[13 : En arpentant les chemins]

Sorcière des villes égarées sur les sentiers boisés, elle s’enivrait des parfums d’épineux lourds, des résines chauffant au soleil d’un printemps finissant. Lézards, papillons multicolores et libellules réalisaient leurs ballets sans même s’écarter d’elle. Ses pas réguliers la menaient en des lieux inconnus – quand bien même balisés – où elle découvrait des paysages familiers mais pourtant jamais perçus ainsi. Le souffle court, elle laissait ses pensées s’égarer et rebondir, comme ces insectes fous pris dans les brises intermittentes. Vidange des tâches de fond, méditation lente et purge des sentiments parasites. Elle écoutait, le cœur grand ouvert. Les signes étaient bien là, jusqu’au crapaud mort et sec. Il avait fallu cela, et les pieds ensanglantés, pour qu’enfin le processus arrive à son terme. Titubante, elle avait été à l’affût de ces lieux secrets : pierres levées et bancs des anciens. Ils se méritaient pour qui n’était pas dans le Secret. Le hasard la conduit en d’autres terres, une fois le silence mental revenu. C’est l’esprit frais et le cœur léger qu’elle entreprit les derniers mètres, sensible aux rires des anciens qui résonnaient dans le village, encore emplie des chaleurs naissantes, riches de ses murmures et des souffles partagés en chemin avec chevaux et chiens.
La lumière dorée et bientôt plombante se faisait traîtresse car accompagnée d’une brise douce. Mais qu’importe, elle était de retour, vivante. Les douleurs ci et là lui rappelaient combien la communion avec Dame Nature devait s’entretenir. Gorgée de ses beautés, soûle de senteurs, les yeux repus de paysages magnifiques, les oreilles encore pleines des chants des oiseaux et des bruits furtifs de petits animaux dérangés alors même qu’ils n’avaient pas été repérés, elle savourait cette Paix intérieure. Oh ! Non elle ne durerait pas, les rêves reviendraient, les images s’imposeraient quoi qu’elle fasse, les bourdonnements se feraient si forts qu’elle n’entendrait plus qu’eux sans pour autant discerner leurs sens – ou sangloterait dans ses draps après qu’ils soient devenus audibles et compréhensibles. Mais pour l’heure le calme régnait, elle se sentait forte, femme, louve, ancrée. Et savourait ces trop rares instants, dont la valeur dépassait l’imaginable.

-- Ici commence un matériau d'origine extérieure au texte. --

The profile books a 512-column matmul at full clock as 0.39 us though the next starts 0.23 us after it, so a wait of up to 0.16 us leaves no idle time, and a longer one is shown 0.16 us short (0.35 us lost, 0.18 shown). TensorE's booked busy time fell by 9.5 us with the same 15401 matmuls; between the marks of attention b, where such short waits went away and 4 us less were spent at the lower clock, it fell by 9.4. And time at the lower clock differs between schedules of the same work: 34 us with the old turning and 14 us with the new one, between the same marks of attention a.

Tangibles, ces minutes fragiles s’approchaient du Bonheur, celui dont la simplicité dépouillée de tout artifice touchait à la grâce.

Refuge, réconfort et salvation. La solitude, lorsque recherchée et vécue en pleine conscience, lui permettait de ne pas sombrer dans la folie.
Nécessité, tant les signes s’amoncelaient, les temps semblaient s’accélérer et elle sentait les prémices arriver à leur terme. Le basculement arrivait, implacable. Elle l’attendait, confiante. Inéluctable, à quoi bon résister ?
Sans peur donc, mais avec une énergie drainée sans qu’elle n’arrive à réfréner les fuites. Sachant qu’elle en serait témoin, épargnée même si elle devait se trouver dans l’œil du cyclone. Honnête toutefois : la violence qui se déploierait ne pouvait laisser quiconque insensible. Les étapes qui jalonnaient la venue de cette échéance étaient encore nombreuses certes, mais ces derniers mois tant de choses pouvaient émerger en si peu de jours qu’elle avait revu ses affirmations. Au début persuadée qu’elle ne verrait pas la transition de son vivant, elle avait révisé son jugement. Avec révérence, sans s’en réjouir ou s’en affoler : ainsi en serait-il. Voilà tout.